Sempre com um tom negativo e pejorativo, rebaixador e subalternizante, cuja origem vinha das ciências médicas e perpassava o discurso jurídico, policial e religioso. Termos como anormal, invertido, pederasta, tarado, pervertido, afeminado eram utilizados corriqueiramente para se referir a homens homossexuais, a lésbicas e a travestis. Em particular, Cintura Fina foi revestida de todos esses termos, além daqueles que tentavam indicar os territórios pelos quais transitava: marginal, delinquente, desordeiro, vadio, malandro. Nesse sentido, a imprensa encarnava nela várias combinações daqueles dois paradigmas, acentuando sua aparente periculosidade para a população. Isso acaba por criar um paradoxo aparente, pois uma boa parte da população também a considerava boa, solidária, gentil, caridosa, protetora, acolhedora.

 

E como era o tratamento da sociedade com a Cintura Fina?

 

Uma parte da sociedade refletia a representação forjada pela imprensa, retroalimentando aquela visão.
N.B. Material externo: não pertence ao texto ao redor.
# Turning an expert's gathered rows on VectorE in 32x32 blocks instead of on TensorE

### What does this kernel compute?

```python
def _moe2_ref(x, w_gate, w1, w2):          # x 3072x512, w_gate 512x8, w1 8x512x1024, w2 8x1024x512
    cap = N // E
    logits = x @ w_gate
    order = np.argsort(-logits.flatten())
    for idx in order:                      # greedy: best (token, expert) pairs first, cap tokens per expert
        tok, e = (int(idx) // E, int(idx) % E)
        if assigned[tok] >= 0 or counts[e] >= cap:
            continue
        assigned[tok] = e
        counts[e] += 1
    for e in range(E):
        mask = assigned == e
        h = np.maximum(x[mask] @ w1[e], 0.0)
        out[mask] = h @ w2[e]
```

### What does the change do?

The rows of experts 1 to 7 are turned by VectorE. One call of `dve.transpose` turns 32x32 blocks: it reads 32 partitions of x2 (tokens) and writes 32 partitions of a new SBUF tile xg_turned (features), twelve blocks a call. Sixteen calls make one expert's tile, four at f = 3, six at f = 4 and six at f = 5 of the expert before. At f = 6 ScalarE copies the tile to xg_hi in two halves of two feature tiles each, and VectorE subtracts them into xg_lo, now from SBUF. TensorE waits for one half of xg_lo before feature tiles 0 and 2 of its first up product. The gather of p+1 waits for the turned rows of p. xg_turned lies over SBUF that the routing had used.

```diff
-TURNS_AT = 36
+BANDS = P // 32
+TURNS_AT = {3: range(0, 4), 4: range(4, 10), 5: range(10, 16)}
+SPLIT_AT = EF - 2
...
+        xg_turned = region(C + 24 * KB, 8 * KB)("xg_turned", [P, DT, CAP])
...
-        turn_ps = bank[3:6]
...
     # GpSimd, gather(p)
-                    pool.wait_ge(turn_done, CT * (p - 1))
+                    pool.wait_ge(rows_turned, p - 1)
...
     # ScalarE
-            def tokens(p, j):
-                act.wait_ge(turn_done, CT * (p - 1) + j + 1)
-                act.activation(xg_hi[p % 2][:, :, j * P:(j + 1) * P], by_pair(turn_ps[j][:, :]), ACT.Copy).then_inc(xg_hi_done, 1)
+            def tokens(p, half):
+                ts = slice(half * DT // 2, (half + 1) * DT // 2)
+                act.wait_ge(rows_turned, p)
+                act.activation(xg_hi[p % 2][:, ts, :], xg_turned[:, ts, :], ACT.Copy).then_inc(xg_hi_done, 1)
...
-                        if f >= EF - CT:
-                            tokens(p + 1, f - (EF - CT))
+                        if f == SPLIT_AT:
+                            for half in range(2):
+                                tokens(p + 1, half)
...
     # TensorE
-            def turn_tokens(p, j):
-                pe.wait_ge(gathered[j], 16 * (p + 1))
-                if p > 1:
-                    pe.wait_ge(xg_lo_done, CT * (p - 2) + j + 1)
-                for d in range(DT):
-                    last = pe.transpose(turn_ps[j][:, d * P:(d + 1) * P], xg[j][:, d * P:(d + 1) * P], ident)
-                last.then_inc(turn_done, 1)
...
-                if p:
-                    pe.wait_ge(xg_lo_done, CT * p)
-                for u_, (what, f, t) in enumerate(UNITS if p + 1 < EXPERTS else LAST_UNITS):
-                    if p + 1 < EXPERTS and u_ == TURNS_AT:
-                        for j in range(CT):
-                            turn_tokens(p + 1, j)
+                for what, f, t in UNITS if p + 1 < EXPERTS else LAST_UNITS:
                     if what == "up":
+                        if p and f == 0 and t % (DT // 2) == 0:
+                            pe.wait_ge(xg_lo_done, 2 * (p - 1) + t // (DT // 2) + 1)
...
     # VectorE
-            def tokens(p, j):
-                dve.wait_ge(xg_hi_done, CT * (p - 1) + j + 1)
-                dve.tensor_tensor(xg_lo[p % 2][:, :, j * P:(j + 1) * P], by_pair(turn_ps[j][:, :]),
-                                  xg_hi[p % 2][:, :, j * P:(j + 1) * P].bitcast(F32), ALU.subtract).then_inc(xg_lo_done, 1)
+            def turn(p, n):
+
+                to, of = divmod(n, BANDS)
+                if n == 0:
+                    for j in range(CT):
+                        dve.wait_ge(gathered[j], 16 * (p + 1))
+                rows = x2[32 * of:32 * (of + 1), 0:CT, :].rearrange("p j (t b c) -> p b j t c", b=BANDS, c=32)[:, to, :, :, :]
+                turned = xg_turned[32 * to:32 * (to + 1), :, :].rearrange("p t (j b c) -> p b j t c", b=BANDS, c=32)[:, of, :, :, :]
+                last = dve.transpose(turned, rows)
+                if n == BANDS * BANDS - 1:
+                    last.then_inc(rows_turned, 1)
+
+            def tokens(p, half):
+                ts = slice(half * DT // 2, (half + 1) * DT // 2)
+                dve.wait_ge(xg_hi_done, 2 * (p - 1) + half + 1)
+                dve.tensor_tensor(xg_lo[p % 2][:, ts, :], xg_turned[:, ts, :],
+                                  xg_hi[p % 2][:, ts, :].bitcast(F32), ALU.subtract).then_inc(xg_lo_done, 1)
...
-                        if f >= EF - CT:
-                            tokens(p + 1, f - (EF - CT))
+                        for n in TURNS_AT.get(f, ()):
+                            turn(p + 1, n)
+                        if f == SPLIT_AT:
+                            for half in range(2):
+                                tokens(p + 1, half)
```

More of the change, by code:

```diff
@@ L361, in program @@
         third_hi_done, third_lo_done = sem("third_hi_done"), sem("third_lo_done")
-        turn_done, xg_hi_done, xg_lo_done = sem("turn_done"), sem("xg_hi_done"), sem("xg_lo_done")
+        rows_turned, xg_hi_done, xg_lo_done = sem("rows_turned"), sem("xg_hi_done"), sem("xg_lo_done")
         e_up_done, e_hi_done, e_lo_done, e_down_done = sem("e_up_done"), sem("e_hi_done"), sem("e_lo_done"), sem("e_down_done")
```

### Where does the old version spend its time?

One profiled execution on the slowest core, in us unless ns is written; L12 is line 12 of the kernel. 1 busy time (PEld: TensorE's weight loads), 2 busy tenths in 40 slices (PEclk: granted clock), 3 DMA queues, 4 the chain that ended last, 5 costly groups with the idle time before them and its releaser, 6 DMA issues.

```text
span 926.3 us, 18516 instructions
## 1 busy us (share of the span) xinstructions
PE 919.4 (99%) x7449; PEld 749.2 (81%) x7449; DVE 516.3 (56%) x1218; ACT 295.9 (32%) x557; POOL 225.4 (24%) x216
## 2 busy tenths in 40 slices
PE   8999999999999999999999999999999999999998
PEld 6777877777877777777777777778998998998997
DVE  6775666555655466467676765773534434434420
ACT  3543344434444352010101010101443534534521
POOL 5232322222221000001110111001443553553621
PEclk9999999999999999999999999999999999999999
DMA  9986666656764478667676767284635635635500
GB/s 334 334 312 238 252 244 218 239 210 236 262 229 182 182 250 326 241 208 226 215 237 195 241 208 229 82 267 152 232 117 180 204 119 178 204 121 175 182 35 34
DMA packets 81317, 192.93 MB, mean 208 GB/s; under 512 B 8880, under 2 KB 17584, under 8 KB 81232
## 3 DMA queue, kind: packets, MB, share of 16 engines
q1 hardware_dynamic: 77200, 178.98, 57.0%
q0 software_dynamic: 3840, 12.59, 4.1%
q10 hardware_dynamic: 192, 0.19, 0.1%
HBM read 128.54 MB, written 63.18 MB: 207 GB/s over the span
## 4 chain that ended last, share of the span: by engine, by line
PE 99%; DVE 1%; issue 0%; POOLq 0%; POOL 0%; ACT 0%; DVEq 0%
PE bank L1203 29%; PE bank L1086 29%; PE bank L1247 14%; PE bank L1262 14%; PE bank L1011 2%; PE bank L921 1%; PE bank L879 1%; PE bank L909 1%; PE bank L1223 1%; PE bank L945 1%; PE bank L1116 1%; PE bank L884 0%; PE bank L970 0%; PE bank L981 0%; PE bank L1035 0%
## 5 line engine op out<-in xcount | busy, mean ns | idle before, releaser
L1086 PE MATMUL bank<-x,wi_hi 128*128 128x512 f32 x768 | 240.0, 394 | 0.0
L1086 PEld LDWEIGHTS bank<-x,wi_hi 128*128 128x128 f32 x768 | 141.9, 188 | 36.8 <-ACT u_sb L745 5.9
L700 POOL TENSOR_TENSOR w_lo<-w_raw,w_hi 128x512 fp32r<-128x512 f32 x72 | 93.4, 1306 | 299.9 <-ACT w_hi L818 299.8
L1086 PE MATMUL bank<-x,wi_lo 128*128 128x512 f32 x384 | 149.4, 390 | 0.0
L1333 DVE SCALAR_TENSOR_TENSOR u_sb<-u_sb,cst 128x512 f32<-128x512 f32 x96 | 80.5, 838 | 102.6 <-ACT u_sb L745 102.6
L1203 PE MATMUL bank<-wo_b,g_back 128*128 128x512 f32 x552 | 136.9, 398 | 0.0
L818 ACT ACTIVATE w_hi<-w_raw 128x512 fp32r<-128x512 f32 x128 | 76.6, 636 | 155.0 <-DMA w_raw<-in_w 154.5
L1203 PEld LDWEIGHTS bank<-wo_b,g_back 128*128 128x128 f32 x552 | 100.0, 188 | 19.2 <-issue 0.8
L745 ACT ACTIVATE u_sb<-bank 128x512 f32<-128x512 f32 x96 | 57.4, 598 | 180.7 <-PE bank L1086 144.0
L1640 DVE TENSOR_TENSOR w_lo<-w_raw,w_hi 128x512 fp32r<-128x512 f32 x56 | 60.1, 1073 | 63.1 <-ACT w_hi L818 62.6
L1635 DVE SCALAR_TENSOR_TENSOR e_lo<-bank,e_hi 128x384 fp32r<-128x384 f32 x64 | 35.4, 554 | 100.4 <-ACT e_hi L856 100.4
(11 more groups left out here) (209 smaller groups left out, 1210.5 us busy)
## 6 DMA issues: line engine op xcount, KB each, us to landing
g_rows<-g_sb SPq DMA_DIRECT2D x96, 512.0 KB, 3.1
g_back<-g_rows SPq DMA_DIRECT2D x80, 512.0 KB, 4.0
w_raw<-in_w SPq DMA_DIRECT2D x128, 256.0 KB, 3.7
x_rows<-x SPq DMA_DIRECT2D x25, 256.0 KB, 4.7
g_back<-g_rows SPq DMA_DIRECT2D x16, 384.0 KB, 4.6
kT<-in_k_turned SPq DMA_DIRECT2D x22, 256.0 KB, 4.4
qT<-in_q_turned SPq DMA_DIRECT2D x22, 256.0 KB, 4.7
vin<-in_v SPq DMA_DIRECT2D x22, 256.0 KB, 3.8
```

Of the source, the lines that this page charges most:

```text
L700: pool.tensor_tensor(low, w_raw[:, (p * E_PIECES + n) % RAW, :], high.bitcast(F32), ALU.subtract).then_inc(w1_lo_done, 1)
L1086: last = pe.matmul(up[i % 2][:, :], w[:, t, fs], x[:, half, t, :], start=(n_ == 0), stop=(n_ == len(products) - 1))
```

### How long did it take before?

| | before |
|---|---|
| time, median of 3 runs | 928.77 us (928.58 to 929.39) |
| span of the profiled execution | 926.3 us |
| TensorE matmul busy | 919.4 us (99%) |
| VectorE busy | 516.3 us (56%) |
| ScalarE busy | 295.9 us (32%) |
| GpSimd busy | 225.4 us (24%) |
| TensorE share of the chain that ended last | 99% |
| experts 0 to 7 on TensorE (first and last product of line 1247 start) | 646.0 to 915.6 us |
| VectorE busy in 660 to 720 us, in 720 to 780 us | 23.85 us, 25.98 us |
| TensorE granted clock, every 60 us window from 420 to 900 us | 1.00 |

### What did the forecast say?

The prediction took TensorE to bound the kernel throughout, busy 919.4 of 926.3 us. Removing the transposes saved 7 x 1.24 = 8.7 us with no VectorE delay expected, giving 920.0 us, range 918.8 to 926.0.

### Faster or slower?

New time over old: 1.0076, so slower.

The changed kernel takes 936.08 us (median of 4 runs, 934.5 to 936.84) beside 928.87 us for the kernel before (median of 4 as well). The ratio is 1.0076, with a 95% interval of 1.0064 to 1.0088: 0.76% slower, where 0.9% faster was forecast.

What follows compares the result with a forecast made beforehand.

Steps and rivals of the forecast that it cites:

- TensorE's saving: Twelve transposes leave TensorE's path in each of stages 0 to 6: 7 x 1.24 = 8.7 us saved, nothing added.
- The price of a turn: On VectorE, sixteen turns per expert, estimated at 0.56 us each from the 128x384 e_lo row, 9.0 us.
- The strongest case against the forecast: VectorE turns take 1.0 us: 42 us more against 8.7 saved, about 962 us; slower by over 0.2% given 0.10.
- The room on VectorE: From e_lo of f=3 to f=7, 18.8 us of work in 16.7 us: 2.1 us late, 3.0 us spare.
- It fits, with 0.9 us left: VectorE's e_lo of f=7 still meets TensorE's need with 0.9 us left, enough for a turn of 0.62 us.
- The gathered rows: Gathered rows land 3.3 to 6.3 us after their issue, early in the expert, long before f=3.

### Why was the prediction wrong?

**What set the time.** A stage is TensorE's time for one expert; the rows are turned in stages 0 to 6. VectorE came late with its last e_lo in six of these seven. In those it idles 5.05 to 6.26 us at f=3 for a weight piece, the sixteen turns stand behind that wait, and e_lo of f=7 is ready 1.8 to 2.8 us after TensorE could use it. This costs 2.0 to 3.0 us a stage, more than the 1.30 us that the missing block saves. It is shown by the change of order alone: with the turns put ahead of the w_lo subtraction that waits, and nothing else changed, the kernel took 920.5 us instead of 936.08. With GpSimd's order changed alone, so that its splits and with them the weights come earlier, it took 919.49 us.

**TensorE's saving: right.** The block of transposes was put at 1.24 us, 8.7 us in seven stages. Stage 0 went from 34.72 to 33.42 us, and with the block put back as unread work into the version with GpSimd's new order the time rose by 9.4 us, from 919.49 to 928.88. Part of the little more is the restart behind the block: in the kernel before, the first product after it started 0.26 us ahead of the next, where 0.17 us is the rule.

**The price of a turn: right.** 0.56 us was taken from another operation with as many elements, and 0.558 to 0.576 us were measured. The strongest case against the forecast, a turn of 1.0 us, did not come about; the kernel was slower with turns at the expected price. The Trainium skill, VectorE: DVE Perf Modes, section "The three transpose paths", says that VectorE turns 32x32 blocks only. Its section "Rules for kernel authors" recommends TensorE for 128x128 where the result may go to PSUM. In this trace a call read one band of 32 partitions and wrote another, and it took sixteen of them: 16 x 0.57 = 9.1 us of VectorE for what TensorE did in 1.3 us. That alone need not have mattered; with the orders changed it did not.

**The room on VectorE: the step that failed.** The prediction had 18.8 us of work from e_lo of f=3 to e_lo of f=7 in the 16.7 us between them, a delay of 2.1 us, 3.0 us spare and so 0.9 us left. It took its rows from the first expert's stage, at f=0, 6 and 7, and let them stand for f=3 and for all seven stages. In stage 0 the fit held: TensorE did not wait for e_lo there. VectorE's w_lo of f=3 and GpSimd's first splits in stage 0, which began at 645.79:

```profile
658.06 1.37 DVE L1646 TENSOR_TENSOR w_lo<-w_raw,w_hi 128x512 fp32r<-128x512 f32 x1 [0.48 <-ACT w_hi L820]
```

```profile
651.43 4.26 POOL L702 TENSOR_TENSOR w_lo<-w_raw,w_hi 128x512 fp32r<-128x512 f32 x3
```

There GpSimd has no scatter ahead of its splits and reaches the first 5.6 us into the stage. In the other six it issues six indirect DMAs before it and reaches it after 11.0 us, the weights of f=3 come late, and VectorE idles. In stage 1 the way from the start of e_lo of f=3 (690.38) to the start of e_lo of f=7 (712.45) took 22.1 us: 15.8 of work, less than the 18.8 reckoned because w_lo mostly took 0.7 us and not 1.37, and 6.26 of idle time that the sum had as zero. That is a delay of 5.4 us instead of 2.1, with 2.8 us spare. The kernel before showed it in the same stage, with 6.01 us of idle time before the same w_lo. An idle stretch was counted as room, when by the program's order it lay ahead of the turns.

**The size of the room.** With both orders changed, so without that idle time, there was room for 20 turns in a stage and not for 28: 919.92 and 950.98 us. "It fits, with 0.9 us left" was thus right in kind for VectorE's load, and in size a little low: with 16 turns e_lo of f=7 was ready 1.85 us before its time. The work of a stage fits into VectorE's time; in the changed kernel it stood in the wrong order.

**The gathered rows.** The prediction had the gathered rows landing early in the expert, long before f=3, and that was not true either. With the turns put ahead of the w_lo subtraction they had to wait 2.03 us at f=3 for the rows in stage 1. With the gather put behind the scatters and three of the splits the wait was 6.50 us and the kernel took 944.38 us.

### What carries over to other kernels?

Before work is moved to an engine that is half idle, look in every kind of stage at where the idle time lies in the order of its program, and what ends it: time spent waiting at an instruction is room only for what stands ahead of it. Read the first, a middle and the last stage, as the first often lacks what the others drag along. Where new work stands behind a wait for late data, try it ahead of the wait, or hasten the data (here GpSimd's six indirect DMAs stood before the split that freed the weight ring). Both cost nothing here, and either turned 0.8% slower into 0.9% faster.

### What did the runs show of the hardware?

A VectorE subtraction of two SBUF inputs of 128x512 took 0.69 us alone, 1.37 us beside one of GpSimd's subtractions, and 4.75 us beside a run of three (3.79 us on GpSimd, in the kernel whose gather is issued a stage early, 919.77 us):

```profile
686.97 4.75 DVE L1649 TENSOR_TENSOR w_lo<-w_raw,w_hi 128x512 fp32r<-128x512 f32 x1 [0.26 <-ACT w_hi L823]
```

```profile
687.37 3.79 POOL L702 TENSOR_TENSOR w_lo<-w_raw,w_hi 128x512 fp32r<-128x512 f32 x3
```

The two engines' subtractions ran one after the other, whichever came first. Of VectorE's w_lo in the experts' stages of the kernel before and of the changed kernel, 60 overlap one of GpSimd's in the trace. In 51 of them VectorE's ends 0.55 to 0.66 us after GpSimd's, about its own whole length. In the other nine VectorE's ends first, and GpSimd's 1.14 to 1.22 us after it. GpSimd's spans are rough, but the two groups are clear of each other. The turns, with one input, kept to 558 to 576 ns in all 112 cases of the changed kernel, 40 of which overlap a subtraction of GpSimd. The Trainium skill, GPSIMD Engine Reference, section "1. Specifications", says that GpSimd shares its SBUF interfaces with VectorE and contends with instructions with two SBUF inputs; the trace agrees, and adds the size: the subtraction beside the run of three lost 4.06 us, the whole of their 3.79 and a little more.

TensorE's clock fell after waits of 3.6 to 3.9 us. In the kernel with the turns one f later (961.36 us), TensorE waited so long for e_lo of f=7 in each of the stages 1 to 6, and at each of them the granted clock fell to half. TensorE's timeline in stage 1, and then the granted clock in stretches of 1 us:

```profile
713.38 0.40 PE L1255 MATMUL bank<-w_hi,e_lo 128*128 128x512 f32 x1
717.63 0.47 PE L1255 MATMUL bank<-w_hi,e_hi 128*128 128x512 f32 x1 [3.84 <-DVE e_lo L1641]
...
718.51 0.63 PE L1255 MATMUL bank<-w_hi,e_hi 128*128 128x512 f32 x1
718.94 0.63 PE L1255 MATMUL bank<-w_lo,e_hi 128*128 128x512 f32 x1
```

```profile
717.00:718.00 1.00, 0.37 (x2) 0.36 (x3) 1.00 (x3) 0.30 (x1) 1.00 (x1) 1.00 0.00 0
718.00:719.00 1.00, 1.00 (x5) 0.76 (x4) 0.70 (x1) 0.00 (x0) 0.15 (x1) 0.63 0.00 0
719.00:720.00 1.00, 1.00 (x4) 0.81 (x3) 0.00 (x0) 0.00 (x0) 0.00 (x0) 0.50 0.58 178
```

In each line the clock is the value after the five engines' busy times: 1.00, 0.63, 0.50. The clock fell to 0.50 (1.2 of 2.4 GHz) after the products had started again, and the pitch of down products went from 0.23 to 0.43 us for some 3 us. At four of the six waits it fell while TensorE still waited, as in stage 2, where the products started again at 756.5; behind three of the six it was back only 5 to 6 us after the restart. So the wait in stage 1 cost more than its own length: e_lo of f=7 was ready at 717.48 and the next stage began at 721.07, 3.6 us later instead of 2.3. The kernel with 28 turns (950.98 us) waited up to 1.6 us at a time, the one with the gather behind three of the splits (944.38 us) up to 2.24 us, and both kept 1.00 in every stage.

Outra parte reconhecia em Cintura Fina uma convivência harmônica desde que ninguém a importunasse ou, diante do assédio dela, soubesse recusá-la de maneira respeitosa. São diversos os relatos de quem a conheceu na zona boêmia que confirmam uma interação pacífica.

 

Qual resumo você faria sobre a vida de Cintura Fina? Foi uma existência de luta ou uma vida triste e marcada pelo preconceito?

 

Eu tento marcar em meu livro um processo gradual em que Cintura Fina se desloca de uma existência de luta, de enfrentamento contra um padrão que insiste em vê-la como marginal e perigosa para um período em que ela tenta se descolar desse nome, já saturado daqueles índices de rebeldia social e marginalidade, e adotar uma vida mais pacata. Esse processo é paralelo à trajetória de decadência e deterioração do território de boemia e prostituição das regiões central, da Lagoinha e do Bonfim em Belo Horizonte. Então, da década de 1950 à de 1980 é possível enxergar a deterioração física dessas duas instituições (sem exagero): da zona boêmia e de Cintura Fina.